Rhodes is said to have been colonised at the time of the Dorian
migrations by Argive Dorians from Epidauros, who were Herakleidai of
of the family of Tlepolemos. They founded a confederacy of three
cities, Kameiros, Lindos, and Ialysos. Ialysos was then ruled by
the dynasty of the Eratidai. Their kingly power had now been extinct
two hundred years, but the family was still pre-eminent in the state.
Of this family was Diagoras, and probably the ode was sung at a
family festival; but it commemorates the glories of the island generally.
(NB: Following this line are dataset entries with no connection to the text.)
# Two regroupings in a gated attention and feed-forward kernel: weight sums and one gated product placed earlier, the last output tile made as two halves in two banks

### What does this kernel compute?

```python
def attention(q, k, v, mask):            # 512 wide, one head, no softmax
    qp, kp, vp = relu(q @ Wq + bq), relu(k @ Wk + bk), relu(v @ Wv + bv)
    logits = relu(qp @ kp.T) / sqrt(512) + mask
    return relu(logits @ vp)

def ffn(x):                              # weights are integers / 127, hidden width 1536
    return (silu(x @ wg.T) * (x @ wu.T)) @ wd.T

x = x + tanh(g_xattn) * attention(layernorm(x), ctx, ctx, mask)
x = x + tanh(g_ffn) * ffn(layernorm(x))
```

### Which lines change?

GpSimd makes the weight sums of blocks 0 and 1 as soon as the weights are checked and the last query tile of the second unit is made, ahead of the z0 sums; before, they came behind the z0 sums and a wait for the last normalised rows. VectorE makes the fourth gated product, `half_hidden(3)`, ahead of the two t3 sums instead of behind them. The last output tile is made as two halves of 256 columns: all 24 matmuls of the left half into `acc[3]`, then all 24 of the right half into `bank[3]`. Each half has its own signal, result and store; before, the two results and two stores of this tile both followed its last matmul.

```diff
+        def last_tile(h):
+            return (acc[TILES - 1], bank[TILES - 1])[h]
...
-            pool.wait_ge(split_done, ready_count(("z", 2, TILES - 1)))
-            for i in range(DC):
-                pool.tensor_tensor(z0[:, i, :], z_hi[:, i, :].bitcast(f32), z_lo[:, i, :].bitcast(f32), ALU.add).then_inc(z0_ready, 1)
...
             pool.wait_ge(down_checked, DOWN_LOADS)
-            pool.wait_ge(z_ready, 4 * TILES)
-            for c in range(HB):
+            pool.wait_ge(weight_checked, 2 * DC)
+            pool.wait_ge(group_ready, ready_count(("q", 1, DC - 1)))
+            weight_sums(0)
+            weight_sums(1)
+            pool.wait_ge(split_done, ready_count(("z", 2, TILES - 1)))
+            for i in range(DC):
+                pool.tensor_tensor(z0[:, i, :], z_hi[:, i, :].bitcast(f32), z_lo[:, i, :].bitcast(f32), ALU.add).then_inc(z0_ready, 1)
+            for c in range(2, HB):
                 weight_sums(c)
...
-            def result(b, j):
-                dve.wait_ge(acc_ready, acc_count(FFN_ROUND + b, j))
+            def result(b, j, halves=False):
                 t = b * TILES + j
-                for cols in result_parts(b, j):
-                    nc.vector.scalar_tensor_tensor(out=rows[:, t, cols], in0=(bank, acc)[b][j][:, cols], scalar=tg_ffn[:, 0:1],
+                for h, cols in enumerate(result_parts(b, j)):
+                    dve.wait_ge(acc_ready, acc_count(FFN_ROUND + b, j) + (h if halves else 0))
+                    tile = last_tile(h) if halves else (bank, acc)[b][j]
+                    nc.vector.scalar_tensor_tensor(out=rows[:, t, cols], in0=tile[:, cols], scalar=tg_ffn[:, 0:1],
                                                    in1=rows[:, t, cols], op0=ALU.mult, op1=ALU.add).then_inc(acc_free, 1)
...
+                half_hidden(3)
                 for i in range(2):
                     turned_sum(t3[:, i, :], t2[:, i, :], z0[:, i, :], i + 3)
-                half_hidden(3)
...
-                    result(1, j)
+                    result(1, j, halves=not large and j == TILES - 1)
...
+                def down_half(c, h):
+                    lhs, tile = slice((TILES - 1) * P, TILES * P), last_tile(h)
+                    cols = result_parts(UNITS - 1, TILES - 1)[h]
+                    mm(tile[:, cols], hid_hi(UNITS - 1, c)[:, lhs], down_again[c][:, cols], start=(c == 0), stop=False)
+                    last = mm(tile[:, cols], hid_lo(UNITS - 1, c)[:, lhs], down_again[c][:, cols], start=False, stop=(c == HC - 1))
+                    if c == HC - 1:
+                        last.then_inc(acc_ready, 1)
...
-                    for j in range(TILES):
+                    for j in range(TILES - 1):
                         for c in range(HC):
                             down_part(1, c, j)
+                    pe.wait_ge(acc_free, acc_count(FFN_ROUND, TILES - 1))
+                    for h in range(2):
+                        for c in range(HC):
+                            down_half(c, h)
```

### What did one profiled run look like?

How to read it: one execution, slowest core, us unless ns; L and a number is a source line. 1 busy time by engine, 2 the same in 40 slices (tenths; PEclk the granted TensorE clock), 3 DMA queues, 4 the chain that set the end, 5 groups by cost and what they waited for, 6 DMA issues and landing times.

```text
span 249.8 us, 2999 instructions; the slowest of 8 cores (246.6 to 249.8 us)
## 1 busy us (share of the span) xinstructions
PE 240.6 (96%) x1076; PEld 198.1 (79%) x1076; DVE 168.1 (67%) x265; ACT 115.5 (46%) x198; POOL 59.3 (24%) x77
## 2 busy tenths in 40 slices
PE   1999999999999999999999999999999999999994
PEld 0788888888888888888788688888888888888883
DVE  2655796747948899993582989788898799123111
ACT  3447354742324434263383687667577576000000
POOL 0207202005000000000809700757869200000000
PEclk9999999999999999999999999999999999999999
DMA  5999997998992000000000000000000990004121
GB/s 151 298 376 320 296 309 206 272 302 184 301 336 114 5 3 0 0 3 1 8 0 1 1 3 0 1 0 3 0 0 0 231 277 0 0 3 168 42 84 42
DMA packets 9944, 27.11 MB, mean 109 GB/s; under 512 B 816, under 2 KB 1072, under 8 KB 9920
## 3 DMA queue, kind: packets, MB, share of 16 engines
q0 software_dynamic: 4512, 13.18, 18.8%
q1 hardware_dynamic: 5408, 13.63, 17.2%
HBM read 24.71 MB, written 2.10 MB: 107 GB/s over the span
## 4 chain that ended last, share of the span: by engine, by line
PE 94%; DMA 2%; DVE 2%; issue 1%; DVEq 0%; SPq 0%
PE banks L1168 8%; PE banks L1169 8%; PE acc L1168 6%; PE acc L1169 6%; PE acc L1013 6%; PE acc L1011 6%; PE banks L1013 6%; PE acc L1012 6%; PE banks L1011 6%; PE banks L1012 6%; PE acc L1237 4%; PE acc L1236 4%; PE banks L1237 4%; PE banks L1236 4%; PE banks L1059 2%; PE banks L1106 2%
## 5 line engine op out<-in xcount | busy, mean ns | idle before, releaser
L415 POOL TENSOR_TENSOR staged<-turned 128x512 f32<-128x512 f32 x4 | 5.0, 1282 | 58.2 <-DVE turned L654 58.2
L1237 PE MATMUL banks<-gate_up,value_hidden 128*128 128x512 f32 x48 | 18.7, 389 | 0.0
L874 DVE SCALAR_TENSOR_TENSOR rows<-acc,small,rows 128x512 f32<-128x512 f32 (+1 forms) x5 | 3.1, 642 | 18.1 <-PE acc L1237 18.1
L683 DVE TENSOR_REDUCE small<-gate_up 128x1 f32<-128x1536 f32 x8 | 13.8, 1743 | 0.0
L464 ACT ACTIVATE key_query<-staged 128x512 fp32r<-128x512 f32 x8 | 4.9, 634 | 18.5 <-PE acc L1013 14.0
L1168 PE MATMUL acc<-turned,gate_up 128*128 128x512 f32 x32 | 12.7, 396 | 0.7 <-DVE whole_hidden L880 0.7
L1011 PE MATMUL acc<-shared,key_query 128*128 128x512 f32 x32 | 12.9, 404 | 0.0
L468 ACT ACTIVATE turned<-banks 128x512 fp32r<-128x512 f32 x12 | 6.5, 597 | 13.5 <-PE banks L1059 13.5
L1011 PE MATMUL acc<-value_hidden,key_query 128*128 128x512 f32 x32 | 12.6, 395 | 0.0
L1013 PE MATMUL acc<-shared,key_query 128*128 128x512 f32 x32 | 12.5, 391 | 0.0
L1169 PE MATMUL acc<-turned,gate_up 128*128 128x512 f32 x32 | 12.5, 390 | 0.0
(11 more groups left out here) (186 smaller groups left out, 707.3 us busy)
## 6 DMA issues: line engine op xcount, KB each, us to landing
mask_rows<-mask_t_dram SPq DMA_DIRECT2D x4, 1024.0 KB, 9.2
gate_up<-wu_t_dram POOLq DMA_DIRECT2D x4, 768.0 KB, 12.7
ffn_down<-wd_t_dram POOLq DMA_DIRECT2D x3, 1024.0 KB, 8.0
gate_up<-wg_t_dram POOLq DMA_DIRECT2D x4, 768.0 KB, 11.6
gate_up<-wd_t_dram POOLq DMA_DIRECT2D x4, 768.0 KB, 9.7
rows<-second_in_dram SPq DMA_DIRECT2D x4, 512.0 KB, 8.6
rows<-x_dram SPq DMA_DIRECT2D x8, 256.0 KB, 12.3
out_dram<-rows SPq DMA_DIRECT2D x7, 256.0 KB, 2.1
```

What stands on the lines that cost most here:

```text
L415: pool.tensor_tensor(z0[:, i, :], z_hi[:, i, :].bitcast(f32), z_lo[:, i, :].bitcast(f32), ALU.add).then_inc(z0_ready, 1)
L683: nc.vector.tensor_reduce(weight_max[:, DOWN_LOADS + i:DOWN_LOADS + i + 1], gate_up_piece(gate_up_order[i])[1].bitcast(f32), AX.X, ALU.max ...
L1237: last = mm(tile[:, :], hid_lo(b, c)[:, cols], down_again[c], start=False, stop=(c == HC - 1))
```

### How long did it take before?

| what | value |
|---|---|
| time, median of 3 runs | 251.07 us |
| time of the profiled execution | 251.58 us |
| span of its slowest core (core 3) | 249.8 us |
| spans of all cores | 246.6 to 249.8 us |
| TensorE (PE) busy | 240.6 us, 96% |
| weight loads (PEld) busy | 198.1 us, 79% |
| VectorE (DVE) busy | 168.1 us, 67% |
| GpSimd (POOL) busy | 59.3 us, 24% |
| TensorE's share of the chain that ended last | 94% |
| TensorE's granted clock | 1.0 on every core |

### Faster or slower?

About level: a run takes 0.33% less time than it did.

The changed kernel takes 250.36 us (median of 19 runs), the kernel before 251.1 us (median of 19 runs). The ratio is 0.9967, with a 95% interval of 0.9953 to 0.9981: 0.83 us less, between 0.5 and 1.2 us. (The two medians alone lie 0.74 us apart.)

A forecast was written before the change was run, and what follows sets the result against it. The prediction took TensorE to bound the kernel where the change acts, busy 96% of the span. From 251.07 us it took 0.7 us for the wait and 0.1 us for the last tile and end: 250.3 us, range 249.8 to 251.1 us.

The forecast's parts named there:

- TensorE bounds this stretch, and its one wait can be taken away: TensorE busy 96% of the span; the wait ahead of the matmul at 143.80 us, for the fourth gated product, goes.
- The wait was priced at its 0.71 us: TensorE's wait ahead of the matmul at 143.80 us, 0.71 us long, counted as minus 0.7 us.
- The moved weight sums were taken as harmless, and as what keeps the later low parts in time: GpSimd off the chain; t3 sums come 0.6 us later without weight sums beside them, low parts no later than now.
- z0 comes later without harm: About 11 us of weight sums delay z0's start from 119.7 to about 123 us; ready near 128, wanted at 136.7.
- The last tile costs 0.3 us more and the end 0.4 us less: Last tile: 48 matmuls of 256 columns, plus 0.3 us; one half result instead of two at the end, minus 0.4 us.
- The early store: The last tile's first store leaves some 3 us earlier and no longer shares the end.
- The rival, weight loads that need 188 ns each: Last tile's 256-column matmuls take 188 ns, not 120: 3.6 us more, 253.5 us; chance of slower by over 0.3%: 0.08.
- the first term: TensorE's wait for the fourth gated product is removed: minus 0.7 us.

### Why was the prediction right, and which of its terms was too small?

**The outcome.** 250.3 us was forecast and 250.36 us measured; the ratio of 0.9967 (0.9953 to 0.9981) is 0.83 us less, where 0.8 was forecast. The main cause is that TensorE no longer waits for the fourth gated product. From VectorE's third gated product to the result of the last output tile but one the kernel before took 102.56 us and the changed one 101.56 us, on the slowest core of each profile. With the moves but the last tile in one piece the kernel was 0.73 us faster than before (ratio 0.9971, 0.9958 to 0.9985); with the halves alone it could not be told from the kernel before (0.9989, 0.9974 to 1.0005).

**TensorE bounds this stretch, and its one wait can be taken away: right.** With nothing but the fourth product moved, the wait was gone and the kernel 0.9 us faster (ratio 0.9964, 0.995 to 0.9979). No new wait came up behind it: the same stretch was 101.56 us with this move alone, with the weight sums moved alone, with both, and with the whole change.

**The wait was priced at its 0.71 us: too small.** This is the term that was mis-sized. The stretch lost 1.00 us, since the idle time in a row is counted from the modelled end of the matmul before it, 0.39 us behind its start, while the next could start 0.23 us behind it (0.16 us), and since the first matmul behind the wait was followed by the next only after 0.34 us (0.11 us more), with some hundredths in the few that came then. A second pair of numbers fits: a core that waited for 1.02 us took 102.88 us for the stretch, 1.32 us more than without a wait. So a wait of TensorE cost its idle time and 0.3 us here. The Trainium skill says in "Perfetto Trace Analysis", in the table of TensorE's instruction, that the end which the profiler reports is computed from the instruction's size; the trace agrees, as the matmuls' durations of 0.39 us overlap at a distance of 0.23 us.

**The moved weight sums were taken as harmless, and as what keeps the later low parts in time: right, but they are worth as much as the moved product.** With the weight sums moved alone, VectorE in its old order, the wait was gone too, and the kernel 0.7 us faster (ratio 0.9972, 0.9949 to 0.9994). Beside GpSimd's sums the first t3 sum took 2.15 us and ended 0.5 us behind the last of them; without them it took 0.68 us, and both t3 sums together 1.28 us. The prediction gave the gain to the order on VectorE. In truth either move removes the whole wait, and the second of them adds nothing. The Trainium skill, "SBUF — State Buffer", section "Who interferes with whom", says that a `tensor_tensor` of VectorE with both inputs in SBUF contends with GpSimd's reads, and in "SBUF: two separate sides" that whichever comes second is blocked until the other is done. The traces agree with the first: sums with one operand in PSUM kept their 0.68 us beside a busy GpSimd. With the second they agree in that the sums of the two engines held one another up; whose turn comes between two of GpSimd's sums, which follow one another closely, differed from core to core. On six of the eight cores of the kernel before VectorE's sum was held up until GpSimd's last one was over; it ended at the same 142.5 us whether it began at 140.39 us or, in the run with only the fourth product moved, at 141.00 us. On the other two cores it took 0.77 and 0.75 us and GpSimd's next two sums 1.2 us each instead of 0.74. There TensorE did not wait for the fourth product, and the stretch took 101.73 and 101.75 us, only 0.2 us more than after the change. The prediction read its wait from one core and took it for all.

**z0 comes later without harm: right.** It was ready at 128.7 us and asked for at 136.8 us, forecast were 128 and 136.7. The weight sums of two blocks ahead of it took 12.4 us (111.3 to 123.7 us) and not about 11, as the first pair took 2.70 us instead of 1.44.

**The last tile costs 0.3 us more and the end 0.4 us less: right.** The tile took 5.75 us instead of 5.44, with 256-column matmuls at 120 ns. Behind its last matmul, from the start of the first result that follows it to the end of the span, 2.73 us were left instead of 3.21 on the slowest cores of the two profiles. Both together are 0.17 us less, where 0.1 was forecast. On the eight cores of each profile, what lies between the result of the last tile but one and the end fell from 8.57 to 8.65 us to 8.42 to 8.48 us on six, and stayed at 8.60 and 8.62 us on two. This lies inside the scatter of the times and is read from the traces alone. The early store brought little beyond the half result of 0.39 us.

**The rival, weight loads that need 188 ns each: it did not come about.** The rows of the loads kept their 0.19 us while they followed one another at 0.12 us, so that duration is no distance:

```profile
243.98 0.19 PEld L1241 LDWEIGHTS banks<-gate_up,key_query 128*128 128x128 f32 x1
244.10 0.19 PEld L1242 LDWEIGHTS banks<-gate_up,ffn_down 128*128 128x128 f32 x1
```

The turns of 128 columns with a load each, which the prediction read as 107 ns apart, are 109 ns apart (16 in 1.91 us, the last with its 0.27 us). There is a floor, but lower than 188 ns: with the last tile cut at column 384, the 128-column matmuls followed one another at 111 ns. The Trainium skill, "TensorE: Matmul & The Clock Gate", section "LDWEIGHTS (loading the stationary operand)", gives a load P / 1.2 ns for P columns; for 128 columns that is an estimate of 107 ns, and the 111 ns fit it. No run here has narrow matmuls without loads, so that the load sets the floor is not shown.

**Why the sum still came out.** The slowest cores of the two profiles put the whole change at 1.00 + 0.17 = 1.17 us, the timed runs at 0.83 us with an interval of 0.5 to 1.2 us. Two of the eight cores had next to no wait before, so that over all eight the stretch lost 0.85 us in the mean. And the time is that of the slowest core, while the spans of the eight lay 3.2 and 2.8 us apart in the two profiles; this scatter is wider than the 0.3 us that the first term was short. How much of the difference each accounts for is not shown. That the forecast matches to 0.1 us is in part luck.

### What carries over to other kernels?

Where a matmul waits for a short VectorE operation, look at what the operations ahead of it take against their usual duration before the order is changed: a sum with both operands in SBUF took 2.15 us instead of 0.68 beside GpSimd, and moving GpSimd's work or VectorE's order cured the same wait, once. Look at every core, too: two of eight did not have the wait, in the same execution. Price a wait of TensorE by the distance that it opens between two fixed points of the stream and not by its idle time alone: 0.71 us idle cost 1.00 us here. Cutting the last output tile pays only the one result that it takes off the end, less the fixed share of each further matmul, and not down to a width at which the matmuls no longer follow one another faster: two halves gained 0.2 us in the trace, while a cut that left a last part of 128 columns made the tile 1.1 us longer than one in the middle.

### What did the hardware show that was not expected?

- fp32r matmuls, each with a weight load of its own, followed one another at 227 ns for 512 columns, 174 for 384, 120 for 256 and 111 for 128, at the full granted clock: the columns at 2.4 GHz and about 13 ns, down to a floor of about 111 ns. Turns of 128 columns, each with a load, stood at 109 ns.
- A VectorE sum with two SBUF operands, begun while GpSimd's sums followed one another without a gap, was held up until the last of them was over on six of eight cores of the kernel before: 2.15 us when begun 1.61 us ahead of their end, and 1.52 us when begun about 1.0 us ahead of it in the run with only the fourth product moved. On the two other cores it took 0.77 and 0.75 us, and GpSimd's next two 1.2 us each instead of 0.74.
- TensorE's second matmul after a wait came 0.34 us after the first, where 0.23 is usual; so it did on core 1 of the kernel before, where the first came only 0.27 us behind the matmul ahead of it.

The Rhodians caused it to be engraved in letters of gold in the
temple of Athene at Lindos.

There is a noteworthy incident of the Peloponnesian war which should
be remembered in connection with this ode. In the year 406, fifty-eight
years after this victory of Diagoras, during the final and most
embittering agony of Athens, one Dorieus, a son of Diagoras, and himself
a famous athlete, was captured by the Athenians in a sea-fight.
It was then the custom either to release prisoners of war for a ransom
or else to put them to death. The Athenians asked no ransom of
Dorieus, but set him free on the spot.